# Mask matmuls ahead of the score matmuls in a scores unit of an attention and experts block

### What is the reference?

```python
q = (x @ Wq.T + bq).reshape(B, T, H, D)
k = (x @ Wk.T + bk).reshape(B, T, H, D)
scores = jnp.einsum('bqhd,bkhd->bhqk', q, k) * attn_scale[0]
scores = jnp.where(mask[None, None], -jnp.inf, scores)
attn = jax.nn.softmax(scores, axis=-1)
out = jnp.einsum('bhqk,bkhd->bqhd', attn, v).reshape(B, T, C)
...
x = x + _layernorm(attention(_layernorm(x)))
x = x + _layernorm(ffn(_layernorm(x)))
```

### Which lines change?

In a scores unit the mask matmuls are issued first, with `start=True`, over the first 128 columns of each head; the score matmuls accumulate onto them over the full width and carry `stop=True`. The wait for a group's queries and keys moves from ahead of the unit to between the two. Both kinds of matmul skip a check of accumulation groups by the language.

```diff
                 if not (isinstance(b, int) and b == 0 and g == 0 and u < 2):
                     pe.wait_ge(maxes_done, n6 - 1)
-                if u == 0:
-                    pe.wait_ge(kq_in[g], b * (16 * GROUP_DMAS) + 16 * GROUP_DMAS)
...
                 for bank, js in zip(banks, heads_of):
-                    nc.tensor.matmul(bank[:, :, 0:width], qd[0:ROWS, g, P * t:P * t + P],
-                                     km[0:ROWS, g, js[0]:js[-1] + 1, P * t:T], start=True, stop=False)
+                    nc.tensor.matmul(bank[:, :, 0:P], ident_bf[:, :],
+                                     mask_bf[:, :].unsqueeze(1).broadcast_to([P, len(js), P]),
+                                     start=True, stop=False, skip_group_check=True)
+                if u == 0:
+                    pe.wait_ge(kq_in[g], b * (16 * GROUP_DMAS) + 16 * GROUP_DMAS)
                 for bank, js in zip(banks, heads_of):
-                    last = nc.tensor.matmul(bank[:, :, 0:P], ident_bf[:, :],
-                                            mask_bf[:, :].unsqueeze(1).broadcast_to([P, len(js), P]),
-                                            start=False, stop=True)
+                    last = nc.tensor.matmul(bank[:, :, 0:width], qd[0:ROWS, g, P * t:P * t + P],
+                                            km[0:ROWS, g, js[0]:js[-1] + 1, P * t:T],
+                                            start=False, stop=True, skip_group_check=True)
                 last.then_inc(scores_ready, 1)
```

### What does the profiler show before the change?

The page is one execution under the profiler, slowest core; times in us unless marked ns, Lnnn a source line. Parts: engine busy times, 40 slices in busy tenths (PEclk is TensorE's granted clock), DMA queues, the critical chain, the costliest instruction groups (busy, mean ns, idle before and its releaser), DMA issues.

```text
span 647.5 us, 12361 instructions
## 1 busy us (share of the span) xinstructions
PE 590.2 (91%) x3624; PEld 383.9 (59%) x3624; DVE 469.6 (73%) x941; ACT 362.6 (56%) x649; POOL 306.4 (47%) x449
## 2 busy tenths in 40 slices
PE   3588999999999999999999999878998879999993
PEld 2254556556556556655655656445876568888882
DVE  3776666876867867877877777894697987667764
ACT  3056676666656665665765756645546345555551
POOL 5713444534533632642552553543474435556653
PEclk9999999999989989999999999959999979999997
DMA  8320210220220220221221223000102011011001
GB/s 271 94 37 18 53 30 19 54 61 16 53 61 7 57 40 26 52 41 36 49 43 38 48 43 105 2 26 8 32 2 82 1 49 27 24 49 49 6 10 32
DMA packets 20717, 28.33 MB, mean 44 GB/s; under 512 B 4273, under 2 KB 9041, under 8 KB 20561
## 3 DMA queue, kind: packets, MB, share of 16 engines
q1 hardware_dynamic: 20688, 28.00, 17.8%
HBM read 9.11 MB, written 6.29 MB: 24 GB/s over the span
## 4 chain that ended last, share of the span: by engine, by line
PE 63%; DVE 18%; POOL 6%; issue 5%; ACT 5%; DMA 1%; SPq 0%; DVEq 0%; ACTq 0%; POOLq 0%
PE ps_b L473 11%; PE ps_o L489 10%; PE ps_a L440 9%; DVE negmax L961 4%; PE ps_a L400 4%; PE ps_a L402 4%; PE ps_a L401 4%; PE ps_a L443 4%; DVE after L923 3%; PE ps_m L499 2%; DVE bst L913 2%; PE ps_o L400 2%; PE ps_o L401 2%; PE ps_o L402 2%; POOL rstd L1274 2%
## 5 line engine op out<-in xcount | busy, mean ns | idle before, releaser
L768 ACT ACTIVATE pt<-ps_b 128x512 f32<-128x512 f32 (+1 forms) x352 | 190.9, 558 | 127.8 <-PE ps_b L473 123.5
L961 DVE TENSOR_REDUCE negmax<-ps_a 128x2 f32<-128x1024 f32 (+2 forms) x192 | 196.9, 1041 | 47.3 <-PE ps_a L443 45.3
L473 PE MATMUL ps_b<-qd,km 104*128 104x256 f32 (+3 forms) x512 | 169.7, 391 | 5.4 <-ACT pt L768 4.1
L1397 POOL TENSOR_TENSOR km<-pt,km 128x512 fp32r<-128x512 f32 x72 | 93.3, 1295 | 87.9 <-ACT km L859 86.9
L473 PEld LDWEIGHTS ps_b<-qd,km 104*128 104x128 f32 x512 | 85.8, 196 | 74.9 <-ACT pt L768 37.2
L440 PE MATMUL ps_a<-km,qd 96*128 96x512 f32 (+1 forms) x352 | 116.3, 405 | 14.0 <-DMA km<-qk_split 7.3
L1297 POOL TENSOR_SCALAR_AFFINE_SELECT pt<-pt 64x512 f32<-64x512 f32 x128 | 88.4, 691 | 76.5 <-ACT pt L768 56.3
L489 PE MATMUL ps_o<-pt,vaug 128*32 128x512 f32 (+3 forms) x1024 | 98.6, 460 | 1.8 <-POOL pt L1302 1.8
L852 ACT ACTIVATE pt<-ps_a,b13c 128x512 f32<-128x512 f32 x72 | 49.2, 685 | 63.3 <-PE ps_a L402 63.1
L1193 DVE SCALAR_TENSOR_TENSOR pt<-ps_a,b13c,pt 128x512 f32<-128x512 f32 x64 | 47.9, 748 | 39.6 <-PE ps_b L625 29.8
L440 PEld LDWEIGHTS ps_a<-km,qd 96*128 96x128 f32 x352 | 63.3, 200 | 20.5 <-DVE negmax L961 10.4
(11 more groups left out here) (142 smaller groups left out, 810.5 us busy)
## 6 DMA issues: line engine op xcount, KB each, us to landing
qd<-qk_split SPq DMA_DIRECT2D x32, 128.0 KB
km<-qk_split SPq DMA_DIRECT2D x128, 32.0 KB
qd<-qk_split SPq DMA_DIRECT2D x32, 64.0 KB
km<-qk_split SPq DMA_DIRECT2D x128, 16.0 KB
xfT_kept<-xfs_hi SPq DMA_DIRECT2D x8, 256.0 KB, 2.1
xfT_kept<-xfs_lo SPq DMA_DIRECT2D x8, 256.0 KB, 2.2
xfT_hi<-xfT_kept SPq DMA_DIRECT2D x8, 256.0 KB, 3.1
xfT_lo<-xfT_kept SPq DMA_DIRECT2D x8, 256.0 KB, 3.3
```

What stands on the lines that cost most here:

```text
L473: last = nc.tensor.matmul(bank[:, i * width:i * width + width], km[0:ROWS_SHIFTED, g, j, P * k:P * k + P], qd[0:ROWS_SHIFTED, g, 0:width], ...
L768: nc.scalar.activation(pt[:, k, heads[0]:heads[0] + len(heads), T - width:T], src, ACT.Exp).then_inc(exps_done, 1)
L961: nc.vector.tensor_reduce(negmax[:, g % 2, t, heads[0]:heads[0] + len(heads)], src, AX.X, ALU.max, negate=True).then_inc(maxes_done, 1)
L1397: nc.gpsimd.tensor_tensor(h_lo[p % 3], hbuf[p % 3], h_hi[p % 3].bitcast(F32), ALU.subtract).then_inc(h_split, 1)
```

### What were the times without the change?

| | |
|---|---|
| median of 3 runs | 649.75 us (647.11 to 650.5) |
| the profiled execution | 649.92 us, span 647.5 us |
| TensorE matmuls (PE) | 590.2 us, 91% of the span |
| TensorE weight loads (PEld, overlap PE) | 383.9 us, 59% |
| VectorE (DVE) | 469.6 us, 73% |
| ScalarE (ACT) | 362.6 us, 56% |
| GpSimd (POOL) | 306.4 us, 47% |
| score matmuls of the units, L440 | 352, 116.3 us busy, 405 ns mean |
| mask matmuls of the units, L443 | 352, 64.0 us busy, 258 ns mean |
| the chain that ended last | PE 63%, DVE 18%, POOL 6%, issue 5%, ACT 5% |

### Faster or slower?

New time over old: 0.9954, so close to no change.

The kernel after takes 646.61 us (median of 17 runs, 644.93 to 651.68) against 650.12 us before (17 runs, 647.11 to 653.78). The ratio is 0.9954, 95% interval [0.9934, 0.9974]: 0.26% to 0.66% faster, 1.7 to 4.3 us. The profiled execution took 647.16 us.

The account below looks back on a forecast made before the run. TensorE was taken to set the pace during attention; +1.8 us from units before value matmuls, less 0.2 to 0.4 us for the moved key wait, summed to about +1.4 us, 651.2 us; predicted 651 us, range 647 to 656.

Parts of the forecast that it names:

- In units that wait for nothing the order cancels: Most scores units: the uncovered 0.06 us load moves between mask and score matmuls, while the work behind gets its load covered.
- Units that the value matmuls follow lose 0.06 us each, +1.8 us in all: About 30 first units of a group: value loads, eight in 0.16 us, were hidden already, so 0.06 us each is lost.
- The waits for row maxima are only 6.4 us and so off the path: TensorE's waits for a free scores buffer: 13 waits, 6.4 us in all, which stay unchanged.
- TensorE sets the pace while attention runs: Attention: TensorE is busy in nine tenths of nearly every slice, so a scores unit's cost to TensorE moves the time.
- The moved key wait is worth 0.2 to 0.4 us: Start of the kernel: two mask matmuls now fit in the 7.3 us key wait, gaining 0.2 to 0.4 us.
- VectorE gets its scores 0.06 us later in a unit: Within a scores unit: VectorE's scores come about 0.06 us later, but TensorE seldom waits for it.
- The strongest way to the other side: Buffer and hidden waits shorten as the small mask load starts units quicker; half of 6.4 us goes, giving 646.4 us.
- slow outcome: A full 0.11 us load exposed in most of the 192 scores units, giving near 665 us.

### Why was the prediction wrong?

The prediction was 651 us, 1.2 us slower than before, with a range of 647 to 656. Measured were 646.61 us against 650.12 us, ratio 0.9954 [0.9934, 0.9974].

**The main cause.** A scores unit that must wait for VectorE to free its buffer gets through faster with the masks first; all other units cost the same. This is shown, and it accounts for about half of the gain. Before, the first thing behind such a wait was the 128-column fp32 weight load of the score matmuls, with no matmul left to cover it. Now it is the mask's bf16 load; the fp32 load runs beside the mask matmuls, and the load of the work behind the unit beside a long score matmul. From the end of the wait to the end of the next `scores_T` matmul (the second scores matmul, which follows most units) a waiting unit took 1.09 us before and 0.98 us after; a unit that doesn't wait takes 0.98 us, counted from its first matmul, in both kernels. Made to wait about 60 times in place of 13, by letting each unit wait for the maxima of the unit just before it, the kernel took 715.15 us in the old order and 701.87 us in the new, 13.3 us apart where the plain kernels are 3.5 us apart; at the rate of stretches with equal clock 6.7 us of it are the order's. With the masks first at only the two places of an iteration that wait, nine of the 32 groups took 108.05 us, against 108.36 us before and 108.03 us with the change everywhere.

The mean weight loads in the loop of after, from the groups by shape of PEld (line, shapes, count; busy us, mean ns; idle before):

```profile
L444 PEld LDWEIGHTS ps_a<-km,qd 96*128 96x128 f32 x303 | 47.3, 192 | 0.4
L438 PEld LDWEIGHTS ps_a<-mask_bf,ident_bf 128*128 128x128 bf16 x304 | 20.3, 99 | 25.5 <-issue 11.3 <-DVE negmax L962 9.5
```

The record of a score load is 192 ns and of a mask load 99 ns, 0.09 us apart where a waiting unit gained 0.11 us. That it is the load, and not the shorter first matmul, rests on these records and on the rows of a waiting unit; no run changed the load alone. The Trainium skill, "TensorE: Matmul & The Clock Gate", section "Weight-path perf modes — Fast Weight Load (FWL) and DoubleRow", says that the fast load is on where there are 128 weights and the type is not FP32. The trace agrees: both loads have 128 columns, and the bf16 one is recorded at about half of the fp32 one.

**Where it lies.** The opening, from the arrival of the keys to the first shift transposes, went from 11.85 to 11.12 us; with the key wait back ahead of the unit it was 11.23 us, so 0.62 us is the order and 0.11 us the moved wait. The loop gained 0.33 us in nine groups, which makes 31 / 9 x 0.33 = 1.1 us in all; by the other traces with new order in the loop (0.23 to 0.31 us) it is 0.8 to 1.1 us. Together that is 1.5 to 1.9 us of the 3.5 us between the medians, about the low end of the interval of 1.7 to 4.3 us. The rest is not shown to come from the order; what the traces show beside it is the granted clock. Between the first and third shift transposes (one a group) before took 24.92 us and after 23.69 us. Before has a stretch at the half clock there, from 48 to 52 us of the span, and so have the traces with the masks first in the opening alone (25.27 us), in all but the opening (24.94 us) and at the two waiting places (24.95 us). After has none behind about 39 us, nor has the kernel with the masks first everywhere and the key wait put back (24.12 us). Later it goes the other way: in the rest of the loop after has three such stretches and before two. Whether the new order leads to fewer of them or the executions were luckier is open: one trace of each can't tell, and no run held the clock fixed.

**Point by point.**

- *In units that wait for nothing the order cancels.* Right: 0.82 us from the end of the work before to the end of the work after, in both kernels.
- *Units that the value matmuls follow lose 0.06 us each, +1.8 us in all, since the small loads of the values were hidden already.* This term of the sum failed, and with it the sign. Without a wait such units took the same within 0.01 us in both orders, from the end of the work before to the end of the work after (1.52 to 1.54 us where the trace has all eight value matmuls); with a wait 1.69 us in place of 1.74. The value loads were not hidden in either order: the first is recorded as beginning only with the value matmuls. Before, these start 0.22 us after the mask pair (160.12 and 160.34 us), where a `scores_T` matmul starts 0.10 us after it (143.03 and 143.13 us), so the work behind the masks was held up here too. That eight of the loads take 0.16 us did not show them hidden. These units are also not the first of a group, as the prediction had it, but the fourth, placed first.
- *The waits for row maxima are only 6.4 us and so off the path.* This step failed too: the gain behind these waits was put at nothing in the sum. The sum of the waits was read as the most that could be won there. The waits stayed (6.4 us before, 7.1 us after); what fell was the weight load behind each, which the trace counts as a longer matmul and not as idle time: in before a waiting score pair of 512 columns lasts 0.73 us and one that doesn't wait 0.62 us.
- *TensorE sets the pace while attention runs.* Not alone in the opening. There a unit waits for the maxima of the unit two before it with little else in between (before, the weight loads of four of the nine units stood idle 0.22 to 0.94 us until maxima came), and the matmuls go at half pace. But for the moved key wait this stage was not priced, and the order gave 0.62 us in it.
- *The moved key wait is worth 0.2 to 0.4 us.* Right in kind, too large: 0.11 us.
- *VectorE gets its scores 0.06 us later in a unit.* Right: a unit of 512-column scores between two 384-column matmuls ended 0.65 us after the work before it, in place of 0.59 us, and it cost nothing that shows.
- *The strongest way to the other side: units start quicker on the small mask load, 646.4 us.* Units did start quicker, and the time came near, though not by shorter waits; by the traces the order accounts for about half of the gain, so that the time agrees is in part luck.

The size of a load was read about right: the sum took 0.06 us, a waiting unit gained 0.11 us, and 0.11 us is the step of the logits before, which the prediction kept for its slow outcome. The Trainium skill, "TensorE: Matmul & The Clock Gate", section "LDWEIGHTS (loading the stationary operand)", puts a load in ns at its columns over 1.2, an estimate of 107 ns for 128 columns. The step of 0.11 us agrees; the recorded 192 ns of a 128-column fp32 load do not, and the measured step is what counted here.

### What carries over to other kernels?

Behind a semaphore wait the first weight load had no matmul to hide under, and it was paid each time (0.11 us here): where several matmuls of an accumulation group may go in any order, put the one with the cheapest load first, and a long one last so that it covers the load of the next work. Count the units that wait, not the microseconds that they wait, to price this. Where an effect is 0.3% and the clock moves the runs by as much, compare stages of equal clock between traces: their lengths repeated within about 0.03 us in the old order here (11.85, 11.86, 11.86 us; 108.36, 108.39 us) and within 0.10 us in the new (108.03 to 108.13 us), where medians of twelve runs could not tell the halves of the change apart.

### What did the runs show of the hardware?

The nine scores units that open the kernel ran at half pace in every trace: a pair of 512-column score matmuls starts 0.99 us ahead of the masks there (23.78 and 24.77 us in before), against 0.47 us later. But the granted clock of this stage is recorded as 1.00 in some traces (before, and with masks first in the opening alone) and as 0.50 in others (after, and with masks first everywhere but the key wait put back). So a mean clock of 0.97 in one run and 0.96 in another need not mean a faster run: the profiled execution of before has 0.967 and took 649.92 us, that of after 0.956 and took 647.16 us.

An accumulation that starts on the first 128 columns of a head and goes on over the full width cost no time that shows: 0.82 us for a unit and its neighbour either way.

Problem statement | Go through the data and show each line that holds "giving".

Answer to this exercise |
- The strongest way to the other side: Buffer and hidden waits shorten as the small mask load starts units quicker; half of 6.4 us goes, giving 646.4 us.
- slow outcome: A full 0.11 us load exposed in most of the 192 scores units, giving near 665 us.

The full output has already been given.